I found that being in the Genocide exhibit gallery at the Holocaust Museum Houston was difficult. To enter the museum was difficult, itself, because one must cross great stone memorials for communities lost to the scourge of the mid-twentieth century, and I knew some of them. It hurt to look at the names carved in stone, some of them too far up the building for me to make out the words. Inside the Gallery, dozens of works placed the full spectrum of cruelty, hatred, pain, and destruction that man can inflict front and center. It’s a terrible thing to see, but it is a necessary thing to witness, just as it is necessary to witness that Holocaust Museum community memorial wall, or the Vietnam Wall, or the Ghost Bicycles that haunt certain intersections here in Houston. This is what we do to one another. This is the worst of us, brought into the light by the actions of a few who somehow manage to pull a striking beauty or a frail hope out of the darkness.
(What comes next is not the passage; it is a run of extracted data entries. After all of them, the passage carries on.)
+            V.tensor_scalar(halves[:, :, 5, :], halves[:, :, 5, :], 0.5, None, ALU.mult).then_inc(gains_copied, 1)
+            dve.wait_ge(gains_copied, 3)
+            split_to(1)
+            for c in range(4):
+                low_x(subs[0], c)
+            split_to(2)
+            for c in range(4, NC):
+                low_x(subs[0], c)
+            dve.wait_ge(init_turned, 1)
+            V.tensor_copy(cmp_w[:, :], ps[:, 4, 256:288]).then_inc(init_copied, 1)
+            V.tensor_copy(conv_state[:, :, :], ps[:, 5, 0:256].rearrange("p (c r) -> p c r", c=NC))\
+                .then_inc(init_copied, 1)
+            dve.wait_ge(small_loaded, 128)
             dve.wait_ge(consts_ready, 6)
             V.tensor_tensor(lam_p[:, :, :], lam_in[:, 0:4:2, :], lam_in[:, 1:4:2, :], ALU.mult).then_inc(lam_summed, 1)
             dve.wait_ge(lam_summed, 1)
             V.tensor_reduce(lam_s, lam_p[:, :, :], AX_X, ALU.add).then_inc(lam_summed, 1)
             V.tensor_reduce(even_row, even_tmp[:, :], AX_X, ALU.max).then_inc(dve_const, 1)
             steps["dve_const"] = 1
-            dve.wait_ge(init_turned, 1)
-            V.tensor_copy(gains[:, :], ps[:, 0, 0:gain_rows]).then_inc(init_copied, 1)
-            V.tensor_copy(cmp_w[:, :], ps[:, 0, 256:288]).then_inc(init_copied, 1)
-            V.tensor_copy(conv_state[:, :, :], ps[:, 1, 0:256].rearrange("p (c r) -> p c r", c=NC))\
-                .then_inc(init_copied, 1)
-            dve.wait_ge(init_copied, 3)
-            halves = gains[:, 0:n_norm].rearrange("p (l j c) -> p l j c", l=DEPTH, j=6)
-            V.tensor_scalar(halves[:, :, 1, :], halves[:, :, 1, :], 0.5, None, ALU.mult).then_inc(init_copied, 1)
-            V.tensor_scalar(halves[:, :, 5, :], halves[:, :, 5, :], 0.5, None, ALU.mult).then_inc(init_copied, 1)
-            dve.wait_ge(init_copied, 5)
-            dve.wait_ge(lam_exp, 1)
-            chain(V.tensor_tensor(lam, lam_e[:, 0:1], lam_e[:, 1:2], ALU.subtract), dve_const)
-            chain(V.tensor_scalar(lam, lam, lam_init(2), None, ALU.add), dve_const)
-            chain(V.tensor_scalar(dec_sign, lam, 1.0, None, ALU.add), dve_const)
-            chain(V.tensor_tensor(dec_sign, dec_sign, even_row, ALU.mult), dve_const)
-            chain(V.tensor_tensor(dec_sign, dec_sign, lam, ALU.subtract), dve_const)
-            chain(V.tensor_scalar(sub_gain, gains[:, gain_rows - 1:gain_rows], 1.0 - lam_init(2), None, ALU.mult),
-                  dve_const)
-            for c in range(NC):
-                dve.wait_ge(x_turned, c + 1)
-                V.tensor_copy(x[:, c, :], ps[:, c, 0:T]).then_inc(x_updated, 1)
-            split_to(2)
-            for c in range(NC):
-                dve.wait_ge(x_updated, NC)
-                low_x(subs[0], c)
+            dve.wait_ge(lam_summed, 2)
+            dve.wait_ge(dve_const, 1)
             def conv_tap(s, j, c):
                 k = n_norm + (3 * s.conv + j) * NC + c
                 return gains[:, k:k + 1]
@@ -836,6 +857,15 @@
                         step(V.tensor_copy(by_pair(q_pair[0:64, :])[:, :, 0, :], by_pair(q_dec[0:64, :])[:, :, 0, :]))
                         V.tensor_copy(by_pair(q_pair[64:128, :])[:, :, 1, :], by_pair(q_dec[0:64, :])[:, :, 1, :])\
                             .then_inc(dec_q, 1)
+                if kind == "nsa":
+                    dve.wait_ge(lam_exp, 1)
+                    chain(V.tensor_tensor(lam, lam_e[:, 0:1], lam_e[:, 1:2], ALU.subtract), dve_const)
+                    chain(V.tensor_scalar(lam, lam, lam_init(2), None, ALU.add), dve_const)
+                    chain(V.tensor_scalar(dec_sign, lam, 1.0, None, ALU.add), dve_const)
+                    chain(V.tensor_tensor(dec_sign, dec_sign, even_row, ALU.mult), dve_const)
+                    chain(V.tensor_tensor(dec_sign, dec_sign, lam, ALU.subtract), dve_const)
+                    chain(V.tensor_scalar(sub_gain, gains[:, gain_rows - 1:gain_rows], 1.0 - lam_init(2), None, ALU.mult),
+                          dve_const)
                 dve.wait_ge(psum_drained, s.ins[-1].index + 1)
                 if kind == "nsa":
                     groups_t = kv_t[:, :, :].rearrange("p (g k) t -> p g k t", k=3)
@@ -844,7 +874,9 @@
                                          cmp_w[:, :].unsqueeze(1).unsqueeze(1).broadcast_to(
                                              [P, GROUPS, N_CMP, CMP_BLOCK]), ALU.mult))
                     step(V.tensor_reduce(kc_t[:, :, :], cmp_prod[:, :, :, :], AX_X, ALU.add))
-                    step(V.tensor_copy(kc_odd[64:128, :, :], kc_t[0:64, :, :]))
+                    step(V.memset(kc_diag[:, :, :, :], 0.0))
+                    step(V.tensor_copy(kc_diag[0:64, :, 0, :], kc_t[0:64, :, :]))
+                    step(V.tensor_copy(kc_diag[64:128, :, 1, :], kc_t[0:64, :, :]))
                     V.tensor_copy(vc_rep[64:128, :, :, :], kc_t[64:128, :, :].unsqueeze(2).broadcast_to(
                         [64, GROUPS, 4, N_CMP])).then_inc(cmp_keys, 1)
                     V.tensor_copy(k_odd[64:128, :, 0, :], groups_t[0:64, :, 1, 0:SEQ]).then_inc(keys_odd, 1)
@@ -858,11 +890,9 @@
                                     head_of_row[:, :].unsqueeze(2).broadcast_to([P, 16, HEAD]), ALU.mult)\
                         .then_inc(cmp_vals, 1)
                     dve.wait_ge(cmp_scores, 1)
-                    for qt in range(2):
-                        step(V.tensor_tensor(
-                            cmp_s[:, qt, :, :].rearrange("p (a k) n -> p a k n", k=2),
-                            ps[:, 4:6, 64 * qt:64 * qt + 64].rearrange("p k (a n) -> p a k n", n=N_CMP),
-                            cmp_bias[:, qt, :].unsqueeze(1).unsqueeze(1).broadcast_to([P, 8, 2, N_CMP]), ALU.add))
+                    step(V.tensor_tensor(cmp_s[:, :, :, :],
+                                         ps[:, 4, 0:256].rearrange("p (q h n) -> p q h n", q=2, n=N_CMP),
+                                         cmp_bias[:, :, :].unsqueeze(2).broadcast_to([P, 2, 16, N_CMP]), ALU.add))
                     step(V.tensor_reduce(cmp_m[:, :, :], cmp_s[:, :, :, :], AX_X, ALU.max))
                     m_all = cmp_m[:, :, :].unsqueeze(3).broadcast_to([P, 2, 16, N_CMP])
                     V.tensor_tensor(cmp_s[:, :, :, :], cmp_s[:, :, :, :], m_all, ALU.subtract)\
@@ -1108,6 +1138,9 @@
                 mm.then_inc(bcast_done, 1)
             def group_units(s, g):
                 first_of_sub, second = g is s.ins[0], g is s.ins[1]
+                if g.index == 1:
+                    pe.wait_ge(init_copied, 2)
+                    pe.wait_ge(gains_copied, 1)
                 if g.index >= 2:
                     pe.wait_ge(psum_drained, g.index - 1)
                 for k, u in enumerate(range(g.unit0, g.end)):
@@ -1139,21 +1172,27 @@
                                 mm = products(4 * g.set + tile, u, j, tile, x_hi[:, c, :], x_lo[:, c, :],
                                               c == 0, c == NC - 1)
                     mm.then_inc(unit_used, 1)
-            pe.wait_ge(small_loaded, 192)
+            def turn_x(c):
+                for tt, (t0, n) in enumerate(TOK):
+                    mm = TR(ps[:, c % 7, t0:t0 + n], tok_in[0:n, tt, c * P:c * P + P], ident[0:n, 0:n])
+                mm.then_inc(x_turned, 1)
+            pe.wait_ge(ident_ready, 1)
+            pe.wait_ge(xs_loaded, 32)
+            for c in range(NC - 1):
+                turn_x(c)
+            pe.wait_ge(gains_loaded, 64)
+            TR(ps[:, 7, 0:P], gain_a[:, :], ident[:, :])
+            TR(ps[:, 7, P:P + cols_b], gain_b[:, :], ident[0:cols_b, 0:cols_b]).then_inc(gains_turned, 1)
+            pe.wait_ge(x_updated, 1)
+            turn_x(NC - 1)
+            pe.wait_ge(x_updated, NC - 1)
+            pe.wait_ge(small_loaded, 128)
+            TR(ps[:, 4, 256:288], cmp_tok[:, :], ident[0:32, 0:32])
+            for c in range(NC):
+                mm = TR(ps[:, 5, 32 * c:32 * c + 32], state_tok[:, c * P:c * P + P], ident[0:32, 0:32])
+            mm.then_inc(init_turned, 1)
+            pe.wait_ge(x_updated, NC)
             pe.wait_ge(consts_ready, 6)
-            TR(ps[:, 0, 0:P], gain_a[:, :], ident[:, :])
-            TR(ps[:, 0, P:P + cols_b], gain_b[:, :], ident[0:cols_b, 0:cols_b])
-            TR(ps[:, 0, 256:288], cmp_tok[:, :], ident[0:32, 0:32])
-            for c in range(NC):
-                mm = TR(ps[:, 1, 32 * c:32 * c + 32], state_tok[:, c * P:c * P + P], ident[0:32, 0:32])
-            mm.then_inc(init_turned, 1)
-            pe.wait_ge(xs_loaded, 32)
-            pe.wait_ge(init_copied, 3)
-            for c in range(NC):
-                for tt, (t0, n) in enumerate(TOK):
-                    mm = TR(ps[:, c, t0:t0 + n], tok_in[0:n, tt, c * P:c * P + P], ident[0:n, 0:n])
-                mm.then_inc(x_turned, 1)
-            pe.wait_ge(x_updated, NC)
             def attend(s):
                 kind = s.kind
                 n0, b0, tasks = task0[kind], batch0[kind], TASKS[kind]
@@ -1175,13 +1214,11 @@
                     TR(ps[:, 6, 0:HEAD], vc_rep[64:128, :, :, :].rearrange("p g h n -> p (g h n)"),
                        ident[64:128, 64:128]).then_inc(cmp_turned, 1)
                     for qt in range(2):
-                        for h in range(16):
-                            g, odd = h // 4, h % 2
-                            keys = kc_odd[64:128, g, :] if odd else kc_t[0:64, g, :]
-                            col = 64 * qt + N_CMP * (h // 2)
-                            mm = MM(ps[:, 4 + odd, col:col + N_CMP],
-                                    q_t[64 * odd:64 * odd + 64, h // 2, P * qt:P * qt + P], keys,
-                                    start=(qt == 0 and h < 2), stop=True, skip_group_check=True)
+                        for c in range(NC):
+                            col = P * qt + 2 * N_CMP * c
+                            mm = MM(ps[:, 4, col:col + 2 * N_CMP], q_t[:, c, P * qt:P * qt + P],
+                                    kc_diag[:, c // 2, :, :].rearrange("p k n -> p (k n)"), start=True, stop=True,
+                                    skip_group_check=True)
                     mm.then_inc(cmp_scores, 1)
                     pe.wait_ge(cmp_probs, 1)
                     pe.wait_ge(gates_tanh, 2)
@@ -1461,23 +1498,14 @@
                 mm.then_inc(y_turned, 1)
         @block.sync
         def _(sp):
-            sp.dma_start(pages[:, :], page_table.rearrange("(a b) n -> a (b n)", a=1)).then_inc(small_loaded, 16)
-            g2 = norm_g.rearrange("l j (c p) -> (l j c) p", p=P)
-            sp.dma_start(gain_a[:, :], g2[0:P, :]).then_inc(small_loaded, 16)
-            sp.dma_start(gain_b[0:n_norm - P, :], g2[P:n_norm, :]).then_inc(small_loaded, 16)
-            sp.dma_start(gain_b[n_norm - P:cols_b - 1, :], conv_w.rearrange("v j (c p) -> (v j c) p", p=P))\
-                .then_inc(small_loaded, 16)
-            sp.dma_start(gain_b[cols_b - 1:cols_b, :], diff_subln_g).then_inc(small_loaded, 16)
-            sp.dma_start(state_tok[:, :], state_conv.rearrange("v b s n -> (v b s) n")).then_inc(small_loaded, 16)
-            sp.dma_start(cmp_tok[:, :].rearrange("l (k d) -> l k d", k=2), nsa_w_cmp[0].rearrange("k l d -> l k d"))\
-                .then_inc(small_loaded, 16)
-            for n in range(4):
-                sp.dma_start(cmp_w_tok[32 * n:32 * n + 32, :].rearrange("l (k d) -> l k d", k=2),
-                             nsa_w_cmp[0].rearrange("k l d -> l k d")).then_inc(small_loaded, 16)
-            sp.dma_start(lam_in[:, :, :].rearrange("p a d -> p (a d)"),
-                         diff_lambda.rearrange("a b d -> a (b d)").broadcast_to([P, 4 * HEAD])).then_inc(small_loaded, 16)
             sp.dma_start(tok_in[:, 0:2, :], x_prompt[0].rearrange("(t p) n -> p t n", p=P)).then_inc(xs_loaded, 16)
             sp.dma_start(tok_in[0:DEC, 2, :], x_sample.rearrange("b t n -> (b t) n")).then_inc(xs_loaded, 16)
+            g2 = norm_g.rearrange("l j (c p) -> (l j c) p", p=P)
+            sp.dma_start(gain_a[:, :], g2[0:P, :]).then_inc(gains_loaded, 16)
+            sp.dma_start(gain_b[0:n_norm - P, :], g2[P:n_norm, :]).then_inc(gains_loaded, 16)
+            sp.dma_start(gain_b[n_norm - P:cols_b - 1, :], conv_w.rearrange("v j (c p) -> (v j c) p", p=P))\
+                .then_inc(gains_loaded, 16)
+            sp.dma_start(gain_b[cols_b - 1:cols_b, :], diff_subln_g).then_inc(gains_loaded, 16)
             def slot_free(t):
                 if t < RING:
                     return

Art can change us, hopefully for the better. Art can begin the conversation, or continue it. And the conversation must continue. No injustice is solved, or cause served, by silence in the face of it. It’s more important than ever, now, that artists and communities create beauty, cultivate memory, and document horror.
Music creates a visceral emotional reaction in me sometimes. Today, on this Remembrance Day, which in the States is Veterans Day, I listened to this song, and to “And the Band Played Waltzing Matilda,” both by Eric Bogle, and I just cried. Art can also be catharsis, leading to new strength and resolve.
May there be peace, true peace found in the presence of justice, and until then may we have the strength to fight against the inhumanity on display all around us.